The old becomes Neue
At last the subject matter of art includes the simple intimacies of everyday life in its repertoire.
– Edmond Duranty
It took a chair to snap things into focus for me. A Marcel Breuer designed chair to be exact – the “Wassily.” I had grown up with those chairs and before I knew anything of their historical significance, they were just the chairs in our living room. The chairs were easy on the eyes, but a bit tougher on a squirmy little kid trying not to slide through the empty spaces. As I got older, I began to encounter the chairs in museums and the Design Within Reach catalog, but they still remained a welcome reminder of home.

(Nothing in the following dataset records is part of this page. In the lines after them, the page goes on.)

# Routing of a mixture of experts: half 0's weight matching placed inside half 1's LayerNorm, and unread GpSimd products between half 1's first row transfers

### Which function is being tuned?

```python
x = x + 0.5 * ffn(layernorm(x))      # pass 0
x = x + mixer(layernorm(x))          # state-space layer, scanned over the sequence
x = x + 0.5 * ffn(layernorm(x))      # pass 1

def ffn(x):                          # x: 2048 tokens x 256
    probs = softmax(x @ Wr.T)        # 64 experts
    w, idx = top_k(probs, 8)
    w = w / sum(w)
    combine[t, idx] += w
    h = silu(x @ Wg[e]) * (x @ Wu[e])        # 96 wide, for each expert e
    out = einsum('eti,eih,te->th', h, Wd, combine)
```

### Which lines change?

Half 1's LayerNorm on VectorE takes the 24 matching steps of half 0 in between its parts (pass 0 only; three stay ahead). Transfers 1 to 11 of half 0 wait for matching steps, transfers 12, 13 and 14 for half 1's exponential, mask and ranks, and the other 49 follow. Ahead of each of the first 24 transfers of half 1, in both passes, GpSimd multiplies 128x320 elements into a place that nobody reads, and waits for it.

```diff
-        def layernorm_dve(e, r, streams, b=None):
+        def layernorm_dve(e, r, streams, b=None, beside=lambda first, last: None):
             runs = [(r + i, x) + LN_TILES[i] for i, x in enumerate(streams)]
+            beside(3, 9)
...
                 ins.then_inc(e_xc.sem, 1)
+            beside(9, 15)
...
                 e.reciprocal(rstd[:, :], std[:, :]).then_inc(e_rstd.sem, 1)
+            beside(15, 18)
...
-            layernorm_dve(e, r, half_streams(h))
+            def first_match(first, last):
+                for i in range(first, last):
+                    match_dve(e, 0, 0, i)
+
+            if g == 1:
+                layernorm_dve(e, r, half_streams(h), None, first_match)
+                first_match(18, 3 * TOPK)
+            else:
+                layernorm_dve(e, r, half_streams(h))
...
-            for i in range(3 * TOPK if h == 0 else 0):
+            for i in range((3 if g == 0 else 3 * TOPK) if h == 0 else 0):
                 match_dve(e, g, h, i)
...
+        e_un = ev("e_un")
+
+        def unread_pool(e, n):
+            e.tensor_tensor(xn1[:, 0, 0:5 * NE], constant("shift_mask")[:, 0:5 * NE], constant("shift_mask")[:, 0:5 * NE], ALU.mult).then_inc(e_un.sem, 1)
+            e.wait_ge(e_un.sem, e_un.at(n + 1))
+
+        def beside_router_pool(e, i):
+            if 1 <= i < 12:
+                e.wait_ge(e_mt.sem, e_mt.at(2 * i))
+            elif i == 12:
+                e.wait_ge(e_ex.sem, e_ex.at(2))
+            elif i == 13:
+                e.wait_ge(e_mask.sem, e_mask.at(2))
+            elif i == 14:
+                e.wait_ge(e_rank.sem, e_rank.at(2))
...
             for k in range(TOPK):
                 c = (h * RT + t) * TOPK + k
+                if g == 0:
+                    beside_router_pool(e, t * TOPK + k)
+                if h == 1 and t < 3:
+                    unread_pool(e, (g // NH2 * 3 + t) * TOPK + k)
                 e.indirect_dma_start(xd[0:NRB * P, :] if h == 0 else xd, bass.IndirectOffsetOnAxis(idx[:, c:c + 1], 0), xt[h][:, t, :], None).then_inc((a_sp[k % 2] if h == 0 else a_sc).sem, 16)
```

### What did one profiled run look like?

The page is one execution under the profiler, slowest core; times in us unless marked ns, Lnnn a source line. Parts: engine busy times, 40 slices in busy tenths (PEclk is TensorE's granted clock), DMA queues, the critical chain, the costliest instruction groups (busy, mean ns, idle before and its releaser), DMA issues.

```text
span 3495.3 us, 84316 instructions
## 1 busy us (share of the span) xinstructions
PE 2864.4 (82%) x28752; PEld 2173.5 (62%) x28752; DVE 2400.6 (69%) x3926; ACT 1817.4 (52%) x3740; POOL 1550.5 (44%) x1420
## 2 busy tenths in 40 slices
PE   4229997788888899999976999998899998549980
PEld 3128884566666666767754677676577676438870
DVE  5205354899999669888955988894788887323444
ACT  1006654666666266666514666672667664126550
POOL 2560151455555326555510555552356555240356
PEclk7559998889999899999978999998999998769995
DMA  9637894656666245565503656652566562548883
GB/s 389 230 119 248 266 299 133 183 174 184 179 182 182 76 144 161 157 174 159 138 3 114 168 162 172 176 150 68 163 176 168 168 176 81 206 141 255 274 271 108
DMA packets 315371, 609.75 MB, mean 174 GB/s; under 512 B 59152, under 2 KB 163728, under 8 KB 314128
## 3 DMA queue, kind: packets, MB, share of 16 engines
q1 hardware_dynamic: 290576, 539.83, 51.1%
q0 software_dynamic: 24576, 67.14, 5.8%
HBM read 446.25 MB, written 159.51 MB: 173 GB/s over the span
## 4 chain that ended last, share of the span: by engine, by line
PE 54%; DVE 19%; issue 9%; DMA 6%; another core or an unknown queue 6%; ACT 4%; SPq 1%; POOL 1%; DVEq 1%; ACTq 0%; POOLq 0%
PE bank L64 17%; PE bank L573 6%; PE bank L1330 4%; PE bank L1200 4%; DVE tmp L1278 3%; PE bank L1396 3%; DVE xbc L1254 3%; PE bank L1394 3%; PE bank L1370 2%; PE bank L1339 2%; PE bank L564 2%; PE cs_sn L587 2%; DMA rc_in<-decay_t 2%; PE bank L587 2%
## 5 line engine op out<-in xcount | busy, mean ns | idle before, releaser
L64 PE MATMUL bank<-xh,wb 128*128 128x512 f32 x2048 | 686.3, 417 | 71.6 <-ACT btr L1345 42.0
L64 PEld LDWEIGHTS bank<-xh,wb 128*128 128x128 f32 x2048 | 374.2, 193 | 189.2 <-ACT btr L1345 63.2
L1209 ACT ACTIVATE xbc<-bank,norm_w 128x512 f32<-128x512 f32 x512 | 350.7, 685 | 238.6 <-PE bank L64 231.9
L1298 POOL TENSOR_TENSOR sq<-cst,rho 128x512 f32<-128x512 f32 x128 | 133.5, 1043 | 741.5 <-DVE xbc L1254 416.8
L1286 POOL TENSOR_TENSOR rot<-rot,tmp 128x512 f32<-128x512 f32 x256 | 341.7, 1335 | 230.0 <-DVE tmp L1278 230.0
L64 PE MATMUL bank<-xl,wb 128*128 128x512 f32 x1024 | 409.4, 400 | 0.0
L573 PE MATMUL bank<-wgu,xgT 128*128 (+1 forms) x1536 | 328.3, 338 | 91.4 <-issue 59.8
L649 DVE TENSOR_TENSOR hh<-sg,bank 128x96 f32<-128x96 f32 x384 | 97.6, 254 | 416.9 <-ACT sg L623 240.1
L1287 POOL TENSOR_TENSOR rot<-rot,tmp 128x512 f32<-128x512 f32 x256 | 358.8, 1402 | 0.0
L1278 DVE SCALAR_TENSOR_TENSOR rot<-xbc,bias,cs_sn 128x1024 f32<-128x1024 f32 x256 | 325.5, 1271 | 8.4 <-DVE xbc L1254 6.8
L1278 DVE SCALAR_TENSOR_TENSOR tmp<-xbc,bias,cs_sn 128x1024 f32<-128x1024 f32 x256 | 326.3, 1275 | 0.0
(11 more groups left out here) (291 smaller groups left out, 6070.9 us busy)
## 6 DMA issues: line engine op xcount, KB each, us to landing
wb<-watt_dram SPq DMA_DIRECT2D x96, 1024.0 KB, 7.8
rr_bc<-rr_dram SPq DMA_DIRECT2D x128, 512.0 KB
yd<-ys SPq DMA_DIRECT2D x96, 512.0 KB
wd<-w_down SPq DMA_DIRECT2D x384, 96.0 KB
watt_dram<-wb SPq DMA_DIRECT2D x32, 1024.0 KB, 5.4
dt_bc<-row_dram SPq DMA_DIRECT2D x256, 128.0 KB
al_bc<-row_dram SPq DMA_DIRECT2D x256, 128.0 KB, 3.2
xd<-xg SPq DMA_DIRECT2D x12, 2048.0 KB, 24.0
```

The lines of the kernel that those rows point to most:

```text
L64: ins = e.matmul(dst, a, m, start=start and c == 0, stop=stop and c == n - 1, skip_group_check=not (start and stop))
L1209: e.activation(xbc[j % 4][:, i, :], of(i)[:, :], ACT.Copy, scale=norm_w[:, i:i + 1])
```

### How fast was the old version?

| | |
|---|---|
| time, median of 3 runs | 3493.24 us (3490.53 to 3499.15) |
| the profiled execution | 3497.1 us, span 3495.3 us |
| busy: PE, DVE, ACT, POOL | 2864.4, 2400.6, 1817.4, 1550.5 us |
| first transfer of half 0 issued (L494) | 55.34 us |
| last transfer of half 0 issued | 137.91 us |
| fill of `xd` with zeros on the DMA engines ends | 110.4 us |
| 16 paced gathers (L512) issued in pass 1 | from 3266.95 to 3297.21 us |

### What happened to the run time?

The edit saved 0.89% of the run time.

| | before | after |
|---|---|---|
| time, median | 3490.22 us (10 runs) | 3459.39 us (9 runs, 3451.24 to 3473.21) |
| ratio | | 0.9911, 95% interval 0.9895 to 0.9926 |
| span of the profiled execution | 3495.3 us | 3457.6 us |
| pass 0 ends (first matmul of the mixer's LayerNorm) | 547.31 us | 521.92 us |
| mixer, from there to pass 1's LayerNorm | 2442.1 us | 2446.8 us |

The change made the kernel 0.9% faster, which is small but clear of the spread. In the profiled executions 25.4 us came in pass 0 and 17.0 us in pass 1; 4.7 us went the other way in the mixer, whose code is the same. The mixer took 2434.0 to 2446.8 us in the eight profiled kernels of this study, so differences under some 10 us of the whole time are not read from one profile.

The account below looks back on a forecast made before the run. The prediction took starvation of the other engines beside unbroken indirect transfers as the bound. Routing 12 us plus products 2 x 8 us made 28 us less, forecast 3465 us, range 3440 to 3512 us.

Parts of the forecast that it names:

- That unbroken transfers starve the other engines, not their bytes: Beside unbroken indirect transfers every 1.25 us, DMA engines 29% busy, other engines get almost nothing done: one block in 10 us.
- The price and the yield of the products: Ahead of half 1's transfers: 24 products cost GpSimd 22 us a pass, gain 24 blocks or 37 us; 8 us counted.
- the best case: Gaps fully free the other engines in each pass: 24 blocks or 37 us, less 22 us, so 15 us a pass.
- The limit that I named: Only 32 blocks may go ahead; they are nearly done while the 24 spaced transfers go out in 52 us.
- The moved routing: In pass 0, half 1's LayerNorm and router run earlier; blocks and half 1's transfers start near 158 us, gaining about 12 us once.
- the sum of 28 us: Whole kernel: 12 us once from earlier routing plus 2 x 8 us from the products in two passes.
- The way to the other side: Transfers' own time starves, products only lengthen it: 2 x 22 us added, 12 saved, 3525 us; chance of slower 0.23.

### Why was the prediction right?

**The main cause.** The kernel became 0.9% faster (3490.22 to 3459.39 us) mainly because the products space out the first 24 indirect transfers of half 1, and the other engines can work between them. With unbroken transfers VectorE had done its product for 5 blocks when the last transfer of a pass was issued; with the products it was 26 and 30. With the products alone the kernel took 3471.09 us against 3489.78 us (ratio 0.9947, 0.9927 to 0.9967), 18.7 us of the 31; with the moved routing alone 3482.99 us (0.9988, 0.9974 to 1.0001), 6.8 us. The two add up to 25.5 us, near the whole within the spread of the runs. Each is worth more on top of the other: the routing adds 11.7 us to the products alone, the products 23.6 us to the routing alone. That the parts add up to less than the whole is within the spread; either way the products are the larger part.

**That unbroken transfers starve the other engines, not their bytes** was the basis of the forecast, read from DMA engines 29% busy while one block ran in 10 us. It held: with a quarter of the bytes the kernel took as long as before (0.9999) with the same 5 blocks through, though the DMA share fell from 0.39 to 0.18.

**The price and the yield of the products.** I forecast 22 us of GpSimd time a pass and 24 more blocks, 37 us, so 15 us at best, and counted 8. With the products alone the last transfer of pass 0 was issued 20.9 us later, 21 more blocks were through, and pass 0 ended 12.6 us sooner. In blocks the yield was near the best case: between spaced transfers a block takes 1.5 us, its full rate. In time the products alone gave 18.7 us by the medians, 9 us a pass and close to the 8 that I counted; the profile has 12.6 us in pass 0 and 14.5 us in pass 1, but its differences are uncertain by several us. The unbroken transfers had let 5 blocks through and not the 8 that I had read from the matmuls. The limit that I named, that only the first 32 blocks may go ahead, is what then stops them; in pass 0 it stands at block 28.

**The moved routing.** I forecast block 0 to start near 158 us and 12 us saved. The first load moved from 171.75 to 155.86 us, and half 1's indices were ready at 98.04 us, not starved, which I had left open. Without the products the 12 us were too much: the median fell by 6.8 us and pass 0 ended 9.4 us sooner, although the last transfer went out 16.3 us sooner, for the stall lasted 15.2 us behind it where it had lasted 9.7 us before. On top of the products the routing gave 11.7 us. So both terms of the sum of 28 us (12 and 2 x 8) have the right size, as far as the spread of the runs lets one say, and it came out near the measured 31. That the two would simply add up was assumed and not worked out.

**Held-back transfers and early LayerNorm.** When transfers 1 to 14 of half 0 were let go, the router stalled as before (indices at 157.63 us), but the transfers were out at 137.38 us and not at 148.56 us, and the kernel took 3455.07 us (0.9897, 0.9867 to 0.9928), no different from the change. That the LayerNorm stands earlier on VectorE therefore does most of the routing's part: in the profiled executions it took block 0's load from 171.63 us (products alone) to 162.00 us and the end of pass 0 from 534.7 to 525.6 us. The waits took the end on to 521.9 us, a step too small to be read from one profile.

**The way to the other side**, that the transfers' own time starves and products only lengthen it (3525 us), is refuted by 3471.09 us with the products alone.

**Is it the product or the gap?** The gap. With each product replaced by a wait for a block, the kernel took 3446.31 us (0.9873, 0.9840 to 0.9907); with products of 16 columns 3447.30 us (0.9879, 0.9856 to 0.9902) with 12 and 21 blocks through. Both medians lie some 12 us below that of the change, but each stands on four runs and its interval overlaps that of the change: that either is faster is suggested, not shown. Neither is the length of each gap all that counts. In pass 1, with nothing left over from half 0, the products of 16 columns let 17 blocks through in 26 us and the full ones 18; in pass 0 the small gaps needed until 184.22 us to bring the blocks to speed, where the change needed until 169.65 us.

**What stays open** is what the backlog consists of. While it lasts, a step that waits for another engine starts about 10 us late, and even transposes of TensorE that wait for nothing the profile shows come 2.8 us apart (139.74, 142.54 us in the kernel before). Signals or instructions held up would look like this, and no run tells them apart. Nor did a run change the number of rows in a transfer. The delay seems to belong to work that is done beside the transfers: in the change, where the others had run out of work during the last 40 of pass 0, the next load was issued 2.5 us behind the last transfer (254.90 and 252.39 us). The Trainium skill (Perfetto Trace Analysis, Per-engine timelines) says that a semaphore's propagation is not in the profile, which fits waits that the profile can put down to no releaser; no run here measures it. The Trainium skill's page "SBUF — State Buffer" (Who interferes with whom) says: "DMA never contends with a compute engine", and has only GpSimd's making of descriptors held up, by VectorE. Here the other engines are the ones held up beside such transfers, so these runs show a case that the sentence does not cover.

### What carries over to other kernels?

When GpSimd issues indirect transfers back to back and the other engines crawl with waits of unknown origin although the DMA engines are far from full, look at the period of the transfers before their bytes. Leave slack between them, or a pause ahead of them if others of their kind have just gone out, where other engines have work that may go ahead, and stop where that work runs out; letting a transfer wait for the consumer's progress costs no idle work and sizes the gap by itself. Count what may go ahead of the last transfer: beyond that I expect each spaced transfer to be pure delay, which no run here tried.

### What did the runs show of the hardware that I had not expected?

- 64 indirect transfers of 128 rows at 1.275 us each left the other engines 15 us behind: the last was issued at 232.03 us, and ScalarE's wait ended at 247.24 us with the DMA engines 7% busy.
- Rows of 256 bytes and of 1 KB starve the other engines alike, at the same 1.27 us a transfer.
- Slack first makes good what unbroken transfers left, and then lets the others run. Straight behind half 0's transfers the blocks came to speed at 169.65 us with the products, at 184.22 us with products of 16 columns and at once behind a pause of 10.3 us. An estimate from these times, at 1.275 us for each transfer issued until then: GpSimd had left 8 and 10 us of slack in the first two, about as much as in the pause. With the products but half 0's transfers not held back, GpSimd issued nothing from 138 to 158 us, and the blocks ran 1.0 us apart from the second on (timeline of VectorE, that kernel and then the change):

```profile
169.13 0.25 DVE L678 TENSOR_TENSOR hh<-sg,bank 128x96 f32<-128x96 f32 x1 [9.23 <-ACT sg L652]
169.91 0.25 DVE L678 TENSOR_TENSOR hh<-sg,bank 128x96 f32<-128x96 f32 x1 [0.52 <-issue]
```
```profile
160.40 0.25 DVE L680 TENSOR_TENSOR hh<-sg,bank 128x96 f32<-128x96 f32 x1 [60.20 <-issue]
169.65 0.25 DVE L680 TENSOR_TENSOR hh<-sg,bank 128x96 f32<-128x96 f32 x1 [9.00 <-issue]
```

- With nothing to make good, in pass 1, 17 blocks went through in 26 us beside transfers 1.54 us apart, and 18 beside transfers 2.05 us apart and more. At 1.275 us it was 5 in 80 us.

My friend Edward was in town this weekend to help me celebrate my birthday. If you were telling our story in the 1980s, the last frame would probably include a choreographed dance number coupled with a declaration of love at a high school prom or Edward hoisting a boom box outside of my bedroom window. But, our story is unfolding in a post-80s world where we are reliving the 80s by playing table tennis while wearing Bjorn Borg-inspired sweatbands and dancing at clubs where Madonna, New Order, and Michael Jackson are being recycled for the discovery of a generation born in the 90s. They don’t make the types of movies I grew up on and even if they did, they probably wouldn’t make the story of me and Edward. Our platonic love plot isn’t easily narrated, especially with our aesthetic affinities veering in the same direction when it comes to oxford shirts, sneakers that are hipper than our oxford shirts usually allow, and women.
But even with these narrative complications, Edward remains my knight in shining armor. He can be counted on to ply me with the poems of Auden and Rilke, to take me out dancing when the mood strikes, and to move me through the disappointments that crop up every now and then. This weekend’s disappointment was minor in the scheme of things. Due to a family emergency, Morgan had backed out of our plans to see the Impressionism, Fashion, and Modernity preview at the Metropolitan Museum of Art.
Edward, a fan of German Expressionism, and ever attuned to my tendency to ratchet up even the smallest of slights – unintentional as they may be, suggested that we make a substitution and visit Neue Galerie instead.
With that invitation in hand, I felt less fragile about Morgan’s absence (defensible as it was) and decided to visit the Met before meeting Edward at the Neue. I was less fragile, but still distracted by the absence of Morgan’s fashion-oriented eye and acerbic wit. In the past few months, though her absence had grown more familiar than her presence, I still wasn’t wearing it all that well. Leaving the Met and joining Edward at Neue, I found myself in front of a Wassily chair and next to Edward. Edward had been there before I knew the presence of Morgan and he will be there for the moment when I finally figure out how to fit comfortably into the spaces caused by her absence. Edward is home and it took a chair to remind me how lucky I am to have him.